As described above in detail, according to the present invention, highly reliable radiation using a flow rate value with a small error even in the transition period when the flow path of the sampling gas is switched from the bypass line to the sampling line. It is possible to provide a dust radiation monitor capable of performing active concentration calculation and eliminating missing data immediately after switching channels.

[Brief description of drawings]

FIG. 1 is a configuration diagram of a dust radiation monitor according to an embodiment of the present invention.
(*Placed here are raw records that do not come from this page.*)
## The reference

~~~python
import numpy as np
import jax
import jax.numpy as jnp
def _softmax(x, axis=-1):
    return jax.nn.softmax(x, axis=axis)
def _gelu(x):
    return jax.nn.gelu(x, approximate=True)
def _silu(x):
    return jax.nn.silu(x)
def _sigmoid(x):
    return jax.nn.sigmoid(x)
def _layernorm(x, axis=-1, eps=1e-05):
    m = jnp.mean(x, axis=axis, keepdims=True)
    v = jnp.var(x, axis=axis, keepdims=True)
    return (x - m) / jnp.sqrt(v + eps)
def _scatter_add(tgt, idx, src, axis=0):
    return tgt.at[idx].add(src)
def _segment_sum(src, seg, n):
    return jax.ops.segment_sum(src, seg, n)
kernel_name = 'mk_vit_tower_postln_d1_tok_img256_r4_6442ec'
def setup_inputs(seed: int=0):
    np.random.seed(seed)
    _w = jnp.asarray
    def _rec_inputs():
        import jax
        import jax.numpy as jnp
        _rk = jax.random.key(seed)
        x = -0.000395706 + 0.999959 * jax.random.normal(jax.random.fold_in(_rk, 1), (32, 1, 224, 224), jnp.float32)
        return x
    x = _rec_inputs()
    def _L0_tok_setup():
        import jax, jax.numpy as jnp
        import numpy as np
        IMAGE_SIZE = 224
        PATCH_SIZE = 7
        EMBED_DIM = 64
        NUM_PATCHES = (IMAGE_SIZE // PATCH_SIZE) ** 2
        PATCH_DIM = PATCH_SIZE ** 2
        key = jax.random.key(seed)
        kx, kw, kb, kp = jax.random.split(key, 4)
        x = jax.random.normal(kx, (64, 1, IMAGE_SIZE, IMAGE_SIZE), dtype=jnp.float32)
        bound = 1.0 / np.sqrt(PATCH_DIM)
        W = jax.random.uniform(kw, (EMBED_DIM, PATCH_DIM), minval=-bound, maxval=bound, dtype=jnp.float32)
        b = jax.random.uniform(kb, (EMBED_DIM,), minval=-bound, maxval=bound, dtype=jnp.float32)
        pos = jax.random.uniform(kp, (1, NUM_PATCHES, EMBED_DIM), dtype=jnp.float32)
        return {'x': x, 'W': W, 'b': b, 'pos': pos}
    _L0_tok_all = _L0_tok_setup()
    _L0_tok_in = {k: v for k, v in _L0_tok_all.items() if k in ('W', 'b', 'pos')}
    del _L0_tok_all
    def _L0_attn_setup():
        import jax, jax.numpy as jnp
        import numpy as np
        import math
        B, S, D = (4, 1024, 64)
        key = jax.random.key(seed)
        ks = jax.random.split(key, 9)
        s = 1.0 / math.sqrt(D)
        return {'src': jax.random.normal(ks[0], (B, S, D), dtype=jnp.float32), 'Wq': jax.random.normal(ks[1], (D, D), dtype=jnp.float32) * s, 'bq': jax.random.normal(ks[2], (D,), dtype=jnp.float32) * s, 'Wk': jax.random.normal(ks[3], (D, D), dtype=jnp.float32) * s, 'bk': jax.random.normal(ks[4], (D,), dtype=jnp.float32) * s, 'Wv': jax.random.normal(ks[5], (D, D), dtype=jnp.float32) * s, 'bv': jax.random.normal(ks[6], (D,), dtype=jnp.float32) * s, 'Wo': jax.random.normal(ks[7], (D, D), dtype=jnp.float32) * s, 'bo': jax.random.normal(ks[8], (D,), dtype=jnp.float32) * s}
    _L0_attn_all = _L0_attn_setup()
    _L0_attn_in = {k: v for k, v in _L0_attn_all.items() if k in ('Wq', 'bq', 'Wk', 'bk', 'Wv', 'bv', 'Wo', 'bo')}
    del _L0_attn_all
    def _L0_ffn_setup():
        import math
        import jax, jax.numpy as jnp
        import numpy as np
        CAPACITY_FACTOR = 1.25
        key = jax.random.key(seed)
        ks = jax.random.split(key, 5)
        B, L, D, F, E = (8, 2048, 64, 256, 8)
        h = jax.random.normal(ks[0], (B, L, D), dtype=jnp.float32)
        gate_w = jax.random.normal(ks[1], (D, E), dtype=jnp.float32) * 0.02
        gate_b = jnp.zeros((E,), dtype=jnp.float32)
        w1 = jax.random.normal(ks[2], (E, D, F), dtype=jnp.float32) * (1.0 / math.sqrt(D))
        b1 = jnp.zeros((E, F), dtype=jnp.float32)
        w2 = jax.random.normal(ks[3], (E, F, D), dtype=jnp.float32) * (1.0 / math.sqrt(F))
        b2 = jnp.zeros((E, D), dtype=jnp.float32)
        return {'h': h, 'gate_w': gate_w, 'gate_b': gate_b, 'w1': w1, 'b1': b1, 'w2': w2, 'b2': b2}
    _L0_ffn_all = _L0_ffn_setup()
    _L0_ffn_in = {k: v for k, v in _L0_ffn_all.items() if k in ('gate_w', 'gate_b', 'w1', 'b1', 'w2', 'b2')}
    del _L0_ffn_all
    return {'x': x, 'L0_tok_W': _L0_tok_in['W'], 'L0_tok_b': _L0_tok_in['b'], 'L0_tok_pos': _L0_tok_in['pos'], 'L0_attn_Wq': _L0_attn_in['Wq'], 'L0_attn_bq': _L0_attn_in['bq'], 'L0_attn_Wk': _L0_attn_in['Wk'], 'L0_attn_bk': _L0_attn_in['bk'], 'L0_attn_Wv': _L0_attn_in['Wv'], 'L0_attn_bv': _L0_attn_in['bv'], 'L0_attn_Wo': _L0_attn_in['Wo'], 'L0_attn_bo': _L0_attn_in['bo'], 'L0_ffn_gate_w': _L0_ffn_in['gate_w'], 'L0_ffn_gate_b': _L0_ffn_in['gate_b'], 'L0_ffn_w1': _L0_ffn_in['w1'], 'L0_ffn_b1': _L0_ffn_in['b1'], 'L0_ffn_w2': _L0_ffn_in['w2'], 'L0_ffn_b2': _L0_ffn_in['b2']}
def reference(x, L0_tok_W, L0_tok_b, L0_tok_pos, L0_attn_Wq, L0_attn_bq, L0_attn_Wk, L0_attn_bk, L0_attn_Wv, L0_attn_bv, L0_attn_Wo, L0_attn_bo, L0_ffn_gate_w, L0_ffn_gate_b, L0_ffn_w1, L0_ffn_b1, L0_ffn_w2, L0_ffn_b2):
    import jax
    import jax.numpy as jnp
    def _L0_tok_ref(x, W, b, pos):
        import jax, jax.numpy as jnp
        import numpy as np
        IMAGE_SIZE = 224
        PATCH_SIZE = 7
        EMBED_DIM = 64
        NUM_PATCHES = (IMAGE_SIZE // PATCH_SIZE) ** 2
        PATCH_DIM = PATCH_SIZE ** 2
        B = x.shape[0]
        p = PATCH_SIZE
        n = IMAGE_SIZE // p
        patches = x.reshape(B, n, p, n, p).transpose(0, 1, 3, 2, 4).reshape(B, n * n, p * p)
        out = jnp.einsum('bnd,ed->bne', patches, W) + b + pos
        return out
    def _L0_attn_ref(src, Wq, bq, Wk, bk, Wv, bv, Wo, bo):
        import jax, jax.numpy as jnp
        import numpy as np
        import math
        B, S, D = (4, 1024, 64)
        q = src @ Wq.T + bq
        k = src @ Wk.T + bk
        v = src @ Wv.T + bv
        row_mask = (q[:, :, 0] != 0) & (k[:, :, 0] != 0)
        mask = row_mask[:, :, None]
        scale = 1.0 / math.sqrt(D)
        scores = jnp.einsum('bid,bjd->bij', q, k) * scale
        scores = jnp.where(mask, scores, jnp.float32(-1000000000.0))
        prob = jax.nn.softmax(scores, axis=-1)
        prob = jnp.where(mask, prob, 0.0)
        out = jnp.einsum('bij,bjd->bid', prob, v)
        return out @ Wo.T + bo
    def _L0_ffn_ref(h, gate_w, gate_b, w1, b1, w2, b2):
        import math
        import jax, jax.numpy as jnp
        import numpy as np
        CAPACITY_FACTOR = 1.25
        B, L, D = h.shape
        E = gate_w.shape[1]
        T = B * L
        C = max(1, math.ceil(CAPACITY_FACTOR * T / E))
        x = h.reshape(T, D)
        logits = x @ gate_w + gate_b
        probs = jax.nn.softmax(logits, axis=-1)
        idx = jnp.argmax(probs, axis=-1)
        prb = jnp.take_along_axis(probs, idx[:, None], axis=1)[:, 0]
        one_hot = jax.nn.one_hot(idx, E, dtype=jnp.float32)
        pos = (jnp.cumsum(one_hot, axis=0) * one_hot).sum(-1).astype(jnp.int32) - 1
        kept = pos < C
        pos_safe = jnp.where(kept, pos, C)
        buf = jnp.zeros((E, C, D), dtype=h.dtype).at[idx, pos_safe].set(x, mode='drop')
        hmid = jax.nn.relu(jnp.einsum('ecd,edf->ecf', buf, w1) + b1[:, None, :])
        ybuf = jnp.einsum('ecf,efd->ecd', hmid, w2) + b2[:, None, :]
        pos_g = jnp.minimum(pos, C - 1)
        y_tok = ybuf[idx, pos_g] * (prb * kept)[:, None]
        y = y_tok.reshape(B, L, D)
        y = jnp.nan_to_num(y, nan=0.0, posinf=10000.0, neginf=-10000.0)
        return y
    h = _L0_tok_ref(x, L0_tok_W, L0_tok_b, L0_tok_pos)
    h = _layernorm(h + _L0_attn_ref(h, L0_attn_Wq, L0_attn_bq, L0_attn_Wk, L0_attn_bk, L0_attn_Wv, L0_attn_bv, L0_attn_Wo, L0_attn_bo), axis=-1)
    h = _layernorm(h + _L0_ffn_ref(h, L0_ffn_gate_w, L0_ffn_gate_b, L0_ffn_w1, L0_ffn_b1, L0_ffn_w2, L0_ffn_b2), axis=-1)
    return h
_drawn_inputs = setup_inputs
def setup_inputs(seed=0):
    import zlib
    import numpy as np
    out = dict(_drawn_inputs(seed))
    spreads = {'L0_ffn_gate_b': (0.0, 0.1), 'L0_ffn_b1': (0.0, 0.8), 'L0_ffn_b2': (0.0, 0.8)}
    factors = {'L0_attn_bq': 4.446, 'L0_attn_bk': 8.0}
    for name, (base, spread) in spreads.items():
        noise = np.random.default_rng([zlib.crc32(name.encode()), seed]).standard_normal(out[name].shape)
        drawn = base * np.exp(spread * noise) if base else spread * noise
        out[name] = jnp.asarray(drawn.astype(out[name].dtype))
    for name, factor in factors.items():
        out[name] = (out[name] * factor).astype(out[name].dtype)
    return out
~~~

FIG. 2 is an operation explanatory diagram of the embodiment shown in FIG.

FIG. 3 is a diagram showing a relationship between flow rate fluctuation and sampling time in the embodiment shown in FIG.

FIG. 4 is a diagram showing a modification of the embodiment shown in FIG.

FIG. 5 is a configuration diagram of a conventional dust radiation monitor.

FIG. 6 is an operation explanatory view of the dust radiation monitor shown in FIG.

[Explanation of symbols]

1 ... Sampling pipe, 2 ... Sampling line, 3 ...
Bypass line, 4 ... Sampling valve, 5 ... Bypass valve, 6 ... Collection container, 7 ... Filter paper, 8 ... Radiation detector, 9 ...
Discharge pump, 10 ... Flowmeter, 20 ... Monitor body, 21 ...
Control device, 22 ... Data processing device.

Claims (1)

[Claims] 1. A collection container provided with a dust collecting member, and a sampling line for introducing a sampling gas into the collection container and guiding a gas passing through the collection container to an exhaust system.
A bypass line that guides the sampling gas to the discharge system by bypassing the collection container, a radiation detector arranged to face the dust collecting member, and a flow rate of the sampling gas introduced into the collection container is measured. A flow meter, a line switching means for switching the flow path of the sampling gas between the sampling line and the bypass line, and when the flow path of the sampling gas is switched to the sampling line, for a certain period immediately after the switching. A transition period flow rate sampling means for sampling the flow rate measurement value of the flow meter in a cycle shorter than the period, an average value of the flow rate measurement values sampled by the transition period flow rate sampling means, and radiation detection output from the radiation detector. And a radioactivity concentration calculating means for determining the radioactivity concentration using the signal value of the signal The dust radiation monitor that characterized the door.